A stack in memory can grow up or down, and a stack implemented as a file can only grow up. Only at the end of the file can we add data, or vice versa, delete them from there. If we now go back to memory operations and consider stacks growing in different directions, then it is clear that in the stack growing up, the data are arranged in direct order relative to the sequence of putting them on the stack, and in the stack growing down in the reverse order . So, if we want to implement Gap Buffer in the form of two stacks growing up - we will have to change the order of the elements in the second stack, which stores the text after the cursor. Therefore, the temporary file that contains the data after the cursor should contain them in the reverse order, backwards.
In temporary files, we will not store the entire contents of the stacks, but only their lower part. The upper part will be located in memory, forming a “local” Gap Buffer and allowing the user, as before, to quickly edit the text and navigate through it within certain limits. When moving the cursor through the text outside the area loaded into memory, its part farthest from the cursor will be saved to one of the temporary files, and the other part will be loaded from the other.

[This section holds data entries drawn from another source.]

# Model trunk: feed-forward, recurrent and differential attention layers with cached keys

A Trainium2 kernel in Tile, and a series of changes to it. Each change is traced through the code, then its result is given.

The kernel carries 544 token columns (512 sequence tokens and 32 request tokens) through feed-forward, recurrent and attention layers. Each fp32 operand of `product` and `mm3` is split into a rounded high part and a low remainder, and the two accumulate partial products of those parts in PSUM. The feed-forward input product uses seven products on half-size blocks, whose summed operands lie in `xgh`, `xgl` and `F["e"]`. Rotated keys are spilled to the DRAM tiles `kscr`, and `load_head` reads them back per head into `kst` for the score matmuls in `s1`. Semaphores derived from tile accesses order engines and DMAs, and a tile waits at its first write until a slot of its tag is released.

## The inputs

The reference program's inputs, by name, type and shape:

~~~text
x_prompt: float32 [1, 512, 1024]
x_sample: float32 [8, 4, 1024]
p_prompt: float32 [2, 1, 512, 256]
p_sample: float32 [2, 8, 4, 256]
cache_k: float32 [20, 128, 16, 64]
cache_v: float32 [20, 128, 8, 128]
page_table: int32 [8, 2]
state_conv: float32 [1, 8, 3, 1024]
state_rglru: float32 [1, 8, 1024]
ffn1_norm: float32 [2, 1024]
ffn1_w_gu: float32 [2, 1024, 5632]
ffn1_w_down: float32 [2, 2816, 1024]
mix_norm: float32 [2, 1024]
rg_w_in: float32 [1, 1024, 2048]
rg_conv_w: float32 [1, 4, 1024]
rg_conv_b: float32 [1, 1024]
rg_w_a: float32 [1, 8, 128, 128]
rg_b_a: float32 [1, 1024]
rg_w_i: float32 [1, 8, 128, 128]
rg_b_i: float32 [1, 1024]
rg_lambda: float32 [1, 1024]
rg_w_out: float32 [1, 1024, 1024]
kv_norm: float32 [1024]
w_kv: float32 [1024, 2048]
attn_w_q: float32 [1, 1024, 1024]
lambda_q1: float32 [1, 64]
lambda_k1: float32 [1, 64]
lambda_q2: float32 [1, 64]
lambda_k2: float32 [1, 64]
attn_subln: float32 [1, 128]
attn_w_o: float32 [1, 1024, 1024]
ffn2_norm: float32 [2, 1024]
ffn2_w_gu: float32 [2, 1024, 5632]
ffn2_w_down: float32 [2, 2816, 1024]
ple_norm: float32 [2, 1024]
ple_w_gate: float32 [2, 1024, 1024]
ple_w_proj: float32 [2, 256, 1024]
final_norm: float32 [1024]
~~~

When you finish editing the text, we simply move the cursor to its end. All the text falls into the first stack, growing up, that is, the first temporary file. In memory, perhaps, there is still a piece of text - we simply add it to the file. After this, the first temporary file contains the saved text.
You can implement a few more optimizations. When opening a file, for example, the cursor is usually at its beginning. Therefore, all the text should be located in the second stack, that is, we should copy almost all the original contents of the edited file into the second temporary file backwards. This is a lengthy operation. It can be avoided if you postpone the creation of a second temporary file until it becomes necessary. That is, as long as the contents of the tail of the source file completely coincides with the contents of the second stack. During this period, instead of using the second temporary file, we can load information from the source file. To create a second temporary file, thus, you must first move the cursor over the text a distance greater than the size of free RAM, then edit something there, and then go back to the beginning of the text.
The same optimization can be implemented for the first temporary file. Do not create it until it becomes necessary. And it will appear no earlier than the contents of the part of the first stack located on the disk will no longer coincide with the initial part of the source file. You can also use the “shadow write cursor” and thus avoid unnecessary copying operations when moving the cursor through text without editing. Then, if the user moves the cursor far across the text without editing, the speed will be no worse than that of a simple text viewer without fully loading it into memory.
Text editing implemented by the described method without its full loading into memory thus has a moderate overhead in disk space: temporary files require space equal to the size of the text.
Interestingly, even if a large text in principle climbs into RAM, using an editor that does not load it entirely, such a document will open faster. Again, increased user convenience.
Conclusion
This is not the first time that I have come across the fact that some technologies developed for old computers with limited capabilities are forgotten in our time, which leads to the spread of inefficient solutions. I hope that the “secret knowledge of ancestors” described in this article will help the birth of good text editors.
Thanks
I first learned about the described data structure from an
ESL user in a thread on the
zx.pk.ru forum. There was also discussed the organization of memory for a text editor with reference to a computer with limited resources, such as the ZX Spectrum.